決定木以外のアルゴリズムのために、データのスケーリングを行います。

[Google Colaboratory]

from sklearn.preprocessing import StandardScaler

scaler = StandardScaler()
X_train_scaled = scaler.fit_transform(X_train)
X_test_scaled = scaler.transform(X_test)

各モデルの定義

辞書型で各モデルの定義を行います。

[Google Colaboratory]

from sklearn.linear_model import LogisticRegression
from sklearn.svm import SVC
from sklearn.neighbors import KNeighborsClassifier
from sklearn.tree import DecisionTreeClassifier
from sklearn.ensemble import RandomForestClassifier

models = {"Logistic Regression":LogisticRegression(), 
          "Linear SVM":SVC(kernel="linear",probability=True,random_state=0),
          "Kernel SVM":SVC(kernel="rbf",probability=True,random_state=0),
          "K Neighbors":KNeighborsClassifier(),
          "Decision Tree":DecisionTreeClassifier(max_depth=3,random_state=0),
          "Random Forest":RandomForestClassifier(max_depth=3,random_state=0)}

SVCクラスでpredict_probaを使用するために、probabilityをTrueにします。

[Google Colaboratory]

1	data_set = {"Train":[X_train_scaled,y_train],"Test":[X_test_scaled,y_test]}

事前準備は以上で終了です。

各モデルの評価

各モデルごとに以下の処理を行います。

モデルの構築・学習（4行目）
予測（11行目）
データセットごとに分類レポートを出力（13～16行目）
output_dictをTrueにすることで辞書型で出力し、それをデータフレームにしています。
テストデータに関してのPR曲線の可視化（20行目）

[Google Colaboratory]

for model_name in models.keys():
    print()
    print(f"{model_name} Score Report")
    model = models[model_name].fit(X_train_scaled, y_train)

    for data_set_name in data_set.keys():

        X_data = data_set[data_set_name][0]
        y_true = data_set[data_set_name][1]

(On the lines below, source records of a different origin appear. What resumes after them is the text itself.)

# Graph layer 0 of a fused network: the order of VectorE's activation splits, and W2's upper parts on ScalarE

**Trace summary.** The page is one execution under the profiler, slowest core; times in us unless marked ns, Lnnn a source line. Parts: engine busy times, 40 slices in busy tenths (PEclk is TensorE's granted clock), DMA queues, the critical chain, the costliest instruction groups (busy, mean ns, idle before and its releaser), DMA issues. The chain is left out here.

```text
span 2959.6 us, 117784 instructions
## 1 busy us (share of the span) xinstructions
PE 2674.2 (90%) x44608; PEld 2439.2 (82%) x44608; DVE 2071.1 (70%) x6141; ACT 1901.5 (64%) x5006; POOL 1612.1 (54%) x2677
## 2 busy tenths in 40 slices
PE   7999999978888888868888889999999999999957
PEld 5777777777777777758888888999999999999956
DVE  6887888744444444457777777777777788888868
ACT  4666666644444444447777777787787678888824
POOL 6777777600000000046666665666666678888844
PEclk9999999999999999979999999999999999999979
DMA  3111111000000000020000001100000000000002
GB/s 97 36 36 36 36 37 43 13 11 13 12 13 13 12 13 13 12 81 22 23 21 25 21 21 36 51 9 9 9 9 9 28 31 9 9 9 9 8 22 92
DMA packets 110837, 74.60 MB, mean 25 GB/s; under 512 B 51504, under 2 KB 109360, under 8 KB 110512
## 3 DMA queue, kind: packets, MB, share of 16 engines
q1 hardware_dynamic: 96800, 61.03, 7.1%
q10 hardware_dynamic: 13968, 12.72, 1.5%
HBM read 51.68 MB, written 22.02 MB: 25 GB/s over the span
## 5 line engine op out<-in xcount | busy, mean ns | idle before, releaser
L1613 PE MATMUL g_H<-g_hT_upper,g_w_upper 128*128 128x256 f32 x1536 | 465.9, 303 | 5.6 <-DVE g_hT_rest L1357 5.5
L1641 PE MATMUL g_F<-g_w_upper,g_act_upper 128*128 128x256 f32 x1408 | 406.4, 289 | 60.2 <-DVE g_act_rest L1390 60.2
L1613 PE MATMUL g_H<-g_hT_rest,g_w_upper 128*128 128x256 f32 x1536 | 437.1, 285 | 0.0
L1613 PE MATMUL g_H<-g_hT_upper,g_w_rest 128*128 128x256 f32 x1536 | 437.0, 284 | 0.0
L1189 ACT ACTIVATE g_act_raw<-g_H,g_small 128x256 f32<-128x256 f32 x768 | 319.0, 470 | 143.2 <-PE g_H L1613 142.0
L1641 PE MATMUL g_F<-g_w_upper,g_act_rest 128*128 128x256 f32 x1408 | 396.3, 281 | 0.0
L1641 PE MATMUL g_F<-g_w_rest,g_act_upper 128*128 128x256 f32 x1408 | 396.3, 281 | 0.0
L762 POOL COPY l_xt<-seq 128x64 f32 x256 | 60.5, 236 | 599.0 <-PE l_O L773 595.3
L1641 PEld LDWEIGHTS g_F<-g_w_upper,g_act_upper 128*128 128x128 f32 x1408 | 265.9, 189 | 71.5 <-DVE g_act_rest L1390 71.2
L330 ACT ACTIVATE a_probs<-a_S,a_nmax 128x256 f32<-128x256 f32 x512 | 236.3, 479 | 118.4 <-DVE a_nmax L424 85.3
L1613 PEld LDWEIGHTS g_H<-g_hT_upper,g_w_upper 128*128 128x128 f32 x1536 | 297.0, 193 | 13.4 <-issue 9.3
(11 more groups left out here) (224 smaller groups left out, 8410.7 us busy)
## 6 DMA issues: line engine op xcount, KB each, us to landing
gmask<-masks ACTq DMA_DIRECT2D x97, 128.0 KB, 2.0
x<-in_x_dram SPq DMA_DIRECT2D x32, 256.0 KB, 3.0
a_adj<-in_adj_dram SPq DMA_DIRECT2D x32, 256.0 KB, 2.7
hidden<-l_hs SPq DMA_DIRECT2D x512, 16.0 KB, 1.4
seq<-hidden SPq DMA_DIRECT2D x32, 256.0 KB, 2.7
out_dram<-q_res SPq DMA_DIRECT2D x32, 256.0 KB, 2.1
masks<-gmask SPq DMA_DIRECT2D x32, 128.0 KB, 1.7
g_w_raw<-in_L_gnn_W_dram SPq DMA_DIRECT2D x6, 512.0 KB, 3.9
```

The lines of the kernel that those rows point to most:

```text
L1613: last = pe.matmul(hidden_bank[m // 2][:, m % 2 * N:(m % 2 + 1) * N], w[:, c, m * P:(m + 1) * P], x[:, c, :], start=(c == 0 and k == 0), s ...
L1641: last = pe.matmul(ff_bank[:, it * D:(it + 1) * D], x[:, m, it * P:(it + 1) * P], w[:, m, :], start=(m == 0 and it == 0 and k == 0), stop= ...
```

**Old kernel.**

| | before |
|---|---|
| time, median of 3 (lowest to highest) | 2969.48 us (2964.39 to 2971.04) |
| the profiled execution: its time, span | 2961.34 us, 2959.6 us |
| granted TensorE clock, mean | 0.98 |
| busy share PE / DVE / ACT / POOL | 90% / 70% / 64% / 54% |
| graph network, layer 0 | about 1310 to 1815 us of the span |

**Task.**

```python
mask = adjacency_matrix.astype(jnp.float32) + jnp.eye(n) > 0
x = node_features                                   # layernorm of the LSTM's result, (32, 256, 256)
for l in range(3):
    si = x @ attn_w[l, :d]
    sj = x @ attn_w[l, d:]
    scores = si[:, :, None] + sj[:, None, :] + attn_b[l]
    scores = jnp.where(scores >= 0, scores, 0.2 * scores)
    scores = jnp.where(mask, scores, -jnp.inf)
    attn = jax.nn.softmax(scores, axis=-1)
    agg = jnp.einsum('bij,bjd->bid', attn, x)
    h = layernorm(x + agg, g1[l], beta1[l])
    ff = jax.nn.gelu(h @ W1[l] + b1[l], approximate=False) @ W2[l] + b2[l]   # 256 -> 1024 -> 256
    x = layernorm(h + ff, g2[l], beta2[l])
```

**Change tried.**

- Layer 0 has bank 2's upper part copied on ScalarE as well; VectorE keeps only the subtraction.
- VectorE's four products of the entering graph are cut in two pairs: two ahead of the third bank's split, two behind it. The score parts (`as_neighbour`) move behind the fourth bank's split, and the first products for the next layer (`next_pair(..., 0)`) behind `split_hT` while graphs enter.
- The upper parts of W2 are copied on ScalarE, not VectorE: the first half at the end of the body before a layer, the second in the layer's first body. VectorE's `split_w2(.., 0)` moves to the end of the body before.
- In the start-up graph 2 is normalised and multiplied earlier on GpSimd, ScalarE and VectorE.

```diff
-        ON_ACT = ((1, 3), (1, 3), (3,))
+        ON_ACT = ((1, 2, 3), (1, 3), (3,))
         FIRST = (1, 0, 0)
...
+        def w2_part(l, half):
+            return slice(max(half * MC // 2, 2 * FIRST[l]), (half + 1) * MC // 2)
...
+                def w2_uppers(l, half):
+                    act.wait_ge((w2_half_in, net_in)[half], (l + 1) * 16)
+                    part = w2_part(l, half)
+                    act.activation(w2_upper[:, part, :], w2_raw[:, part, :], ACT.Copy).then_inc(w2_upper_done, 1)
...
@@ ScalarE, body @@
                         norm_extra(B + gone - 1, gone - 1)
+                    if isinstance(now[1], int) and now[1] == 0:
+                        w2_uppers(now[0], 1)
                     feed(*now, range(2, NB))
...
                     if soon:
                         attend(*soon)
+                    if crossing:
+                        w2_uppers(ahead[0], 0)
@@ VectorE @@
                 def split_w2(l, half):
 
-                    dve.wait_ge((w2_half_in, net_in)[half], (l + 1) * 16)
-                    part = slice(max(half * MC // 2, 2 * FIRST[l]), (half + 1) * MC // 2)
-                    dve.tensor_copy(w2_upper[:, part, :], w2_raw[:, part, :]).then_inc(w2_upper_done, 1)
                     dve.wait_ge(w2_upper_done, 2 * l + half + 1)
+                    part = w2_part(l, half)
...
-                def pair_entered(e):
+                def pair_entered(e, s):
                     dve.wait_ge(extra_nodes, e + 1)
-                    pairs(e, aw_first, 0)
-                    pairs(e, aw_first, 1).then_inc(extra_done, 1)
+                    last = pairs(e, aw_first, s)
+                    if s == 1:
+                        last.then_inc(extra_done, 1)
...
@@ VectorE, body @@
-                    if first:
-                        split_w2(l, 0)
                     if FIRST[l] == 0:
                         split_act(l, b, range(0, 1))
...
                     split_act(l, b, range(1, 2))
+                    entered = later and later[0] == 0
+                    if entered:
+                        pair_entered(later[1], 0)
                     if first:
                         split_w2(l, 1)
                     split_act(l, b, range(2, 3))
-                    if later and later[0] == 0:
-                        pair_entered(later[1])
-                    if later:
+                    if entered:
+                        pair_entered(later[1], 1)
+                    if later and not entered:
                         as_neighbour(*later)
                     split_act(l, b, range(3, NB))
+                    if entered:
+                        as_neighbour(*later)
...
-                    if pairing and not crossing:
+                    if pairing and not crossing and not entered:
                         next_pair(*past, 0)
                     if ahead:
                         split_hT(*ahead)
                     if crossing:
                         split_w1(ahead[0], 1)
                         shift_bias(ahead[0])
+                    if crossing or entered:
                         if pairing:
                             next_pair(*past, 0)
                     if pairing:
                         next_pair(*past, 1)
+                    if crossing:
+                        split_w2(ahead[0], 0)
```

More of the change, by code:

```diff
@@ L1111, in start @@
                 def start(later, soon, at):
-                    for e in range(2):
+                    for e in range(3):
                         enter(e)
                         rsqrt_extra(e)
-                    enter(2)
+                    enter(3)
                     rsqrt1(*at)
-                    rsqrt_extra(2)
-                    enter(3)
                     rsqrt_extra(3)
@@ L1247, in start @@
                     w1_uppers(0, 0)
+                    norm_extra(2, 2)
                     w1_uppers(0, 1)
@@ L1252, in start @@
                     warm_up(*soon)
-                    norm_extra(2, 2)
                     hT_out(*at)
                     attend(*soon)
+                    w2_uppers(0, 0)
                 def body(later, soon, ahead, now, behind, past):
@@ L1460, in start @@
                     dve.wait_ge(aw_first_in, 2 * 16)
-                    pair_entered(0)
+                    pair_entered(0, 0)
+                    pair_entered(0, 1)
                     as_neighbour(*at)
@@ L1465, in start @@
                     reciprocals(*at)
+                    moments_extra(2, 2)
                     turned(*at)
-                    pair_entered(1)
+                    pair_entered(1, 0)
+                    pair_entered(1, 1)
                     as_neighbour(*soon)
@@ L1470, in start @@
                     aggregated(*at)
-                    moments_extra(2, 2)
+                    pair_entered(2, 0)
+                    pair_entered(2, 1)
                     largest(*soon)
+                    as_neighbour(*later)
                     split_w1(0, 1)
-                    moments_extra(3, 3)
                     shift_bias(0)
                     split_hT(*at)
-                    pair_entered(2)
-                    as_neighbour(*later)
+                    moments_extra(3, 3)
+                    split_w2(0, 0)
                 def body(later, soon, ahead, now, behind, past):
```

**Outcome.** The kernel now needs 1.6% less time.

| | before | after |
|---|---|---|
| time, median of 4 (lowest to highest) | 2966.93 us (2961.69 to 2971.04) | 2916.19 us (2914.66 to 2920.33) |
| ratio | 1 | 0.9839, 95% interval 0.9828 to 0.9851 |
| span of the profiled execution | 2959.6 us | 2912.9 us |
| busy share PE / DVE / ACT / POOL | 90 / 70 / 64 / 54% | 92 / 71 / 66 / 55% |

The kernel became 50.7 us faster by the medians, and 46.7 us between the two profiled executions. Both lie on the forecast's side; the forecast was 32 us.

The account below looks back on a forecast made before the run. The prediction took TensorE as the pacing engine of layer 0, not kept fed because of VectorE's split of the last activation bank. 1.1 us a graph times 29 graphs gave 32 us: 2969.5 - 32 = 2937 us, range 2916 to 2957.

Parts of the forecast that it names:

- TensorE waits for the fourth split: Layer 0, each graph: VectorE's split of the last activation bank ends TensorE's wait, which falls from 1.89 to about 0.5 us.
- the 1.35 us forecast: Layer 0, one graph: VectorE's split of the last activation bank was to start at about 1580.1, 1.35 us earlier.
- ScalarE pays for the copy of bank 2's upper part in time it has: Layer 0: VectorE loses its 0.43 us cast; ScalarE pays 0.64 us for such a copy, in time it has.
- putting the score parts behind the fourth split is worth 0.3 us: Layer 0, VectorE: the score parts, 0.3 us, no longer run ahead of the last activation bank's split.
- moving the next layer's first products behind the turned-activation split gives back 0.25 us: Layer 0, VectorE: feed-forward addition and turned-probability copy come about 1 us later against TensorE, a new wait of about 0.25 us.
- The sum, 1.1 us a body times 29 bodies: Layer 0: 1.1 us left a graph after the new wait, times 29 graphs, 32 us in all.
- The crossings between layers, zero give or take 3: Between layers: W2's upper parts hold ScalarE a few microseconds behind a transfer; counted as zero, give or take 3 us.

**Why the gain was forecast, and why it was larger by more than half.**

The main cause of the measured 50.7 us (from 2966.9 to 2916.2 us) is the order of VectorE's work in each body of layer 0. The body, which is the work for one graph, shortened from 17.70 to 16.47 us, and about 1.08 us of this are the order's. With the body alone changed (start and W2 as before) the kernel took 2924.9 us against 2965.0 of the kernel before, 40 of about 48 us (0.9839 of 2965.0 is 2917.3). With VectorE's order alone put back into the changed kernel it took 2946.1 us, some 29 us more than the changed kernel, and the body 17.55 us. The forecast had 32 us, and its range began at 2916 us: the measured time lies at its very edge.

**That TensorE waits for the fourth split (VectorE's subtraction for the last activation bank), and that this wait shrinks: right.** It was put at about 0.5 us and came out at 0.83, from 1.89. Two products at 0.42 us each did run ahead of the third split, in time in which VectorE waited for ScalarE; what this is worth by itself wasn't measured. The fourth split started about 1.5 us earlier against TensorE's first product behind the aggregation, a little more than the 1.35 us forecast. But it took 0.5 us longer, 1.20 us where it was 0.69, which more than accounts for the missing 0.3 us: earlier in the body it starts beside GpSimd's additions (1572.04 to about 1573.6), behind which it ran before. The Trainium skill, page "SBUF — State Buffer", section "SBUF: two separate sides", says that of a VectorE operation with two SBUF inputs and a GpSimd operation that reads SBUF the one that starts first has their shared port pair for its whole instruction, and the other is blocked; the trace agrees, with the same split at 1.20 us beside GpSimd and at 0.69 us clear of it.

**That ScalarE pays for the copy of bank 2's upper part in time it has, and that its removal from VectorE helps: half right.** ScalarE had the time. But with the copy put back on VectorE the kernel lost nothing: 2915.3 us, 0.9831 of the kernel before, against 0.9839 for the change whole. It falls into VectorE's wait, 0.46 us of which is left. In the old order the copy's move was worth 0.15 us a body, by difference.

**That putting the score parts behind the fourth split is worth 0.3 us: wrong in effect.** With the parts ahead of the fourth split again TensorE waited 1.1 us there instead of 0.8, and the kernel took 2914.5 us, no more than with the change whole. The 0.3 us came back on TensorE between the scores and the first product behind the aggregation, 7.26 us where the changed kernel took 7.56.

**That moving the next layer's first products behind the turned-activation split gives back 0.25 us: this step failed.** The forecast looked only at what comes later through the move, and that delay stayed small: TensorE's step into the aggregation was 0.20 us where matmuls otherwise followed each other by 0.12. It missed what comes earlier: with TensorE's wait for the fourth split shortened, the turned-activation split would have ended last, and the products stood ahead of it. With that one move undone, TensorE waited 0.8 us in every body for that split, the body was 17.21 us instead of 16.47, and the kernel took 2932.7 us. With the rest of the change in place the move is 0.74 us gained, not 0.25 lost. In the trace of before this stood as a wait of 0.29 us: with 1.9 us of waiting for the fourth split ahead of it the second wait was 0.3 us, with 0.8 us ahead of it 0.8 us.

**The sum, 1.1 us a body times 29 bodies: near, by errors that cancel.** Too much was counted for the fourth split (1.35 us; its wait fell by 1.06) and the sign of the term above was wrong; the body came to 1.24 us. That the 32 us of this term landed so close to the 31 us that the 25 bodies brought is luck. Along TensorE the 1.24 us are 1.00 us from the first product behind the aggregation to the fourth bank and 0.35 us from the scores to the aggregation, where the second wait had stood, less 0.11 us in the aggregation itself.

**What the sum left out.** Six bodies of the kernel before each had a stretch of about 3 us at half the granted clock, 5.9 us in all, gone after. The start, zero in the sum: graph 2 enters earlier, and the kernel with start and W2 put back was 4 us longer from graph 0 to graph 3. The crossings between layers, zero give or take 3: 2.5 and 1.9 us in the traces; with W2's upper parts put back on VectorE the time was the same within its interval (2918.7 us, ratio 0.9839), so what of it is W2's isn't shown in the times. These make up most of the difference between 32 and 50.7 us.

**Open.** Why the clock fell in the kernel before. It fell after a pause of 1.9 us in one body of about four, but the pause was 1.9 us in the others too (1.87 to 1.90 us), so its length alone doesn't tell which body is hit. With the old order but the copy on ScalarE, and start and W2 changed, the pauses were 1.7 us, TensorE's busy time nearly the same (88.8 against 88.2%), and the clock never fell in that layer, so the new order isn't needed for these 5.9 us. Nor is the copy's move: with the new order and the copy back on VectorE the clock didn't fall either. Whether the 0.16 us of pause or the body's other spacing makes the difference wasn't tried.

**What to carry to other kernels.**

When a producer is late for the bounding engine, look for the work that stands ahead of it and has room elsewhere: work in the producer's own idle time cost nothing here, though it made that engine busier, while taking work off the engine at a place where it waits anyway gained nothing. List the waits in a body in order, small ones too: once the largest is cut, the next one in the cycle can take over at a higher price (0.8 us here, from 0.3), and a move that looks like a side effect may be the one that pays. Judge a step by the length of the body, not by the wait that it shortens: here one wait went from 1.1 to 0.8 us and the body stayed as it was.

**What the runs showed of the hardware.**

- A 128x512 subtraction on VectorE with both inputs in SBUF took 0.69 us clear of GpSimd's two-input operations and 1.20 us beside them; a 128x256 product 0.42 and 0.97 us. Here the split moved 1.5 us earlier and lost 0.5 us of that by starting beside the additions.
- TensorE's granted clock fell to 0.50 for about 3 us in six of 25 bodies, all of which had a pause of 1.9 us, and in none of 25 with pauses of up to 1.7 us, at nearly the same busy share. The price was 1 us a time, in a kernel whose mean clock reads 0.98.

        y_pred = model.predict(X_data)

        score_df = pd.DataFrame(classification_report(y_true, y_pred, output_dict=True))
        score_df["model"] = model_name
        score_df["type"] = data_set_name
        display(score_df)

        if data_set_name == "Test":
            proba = model.predict_proba(X_data)
            plot_pr_curve(y_true, proba)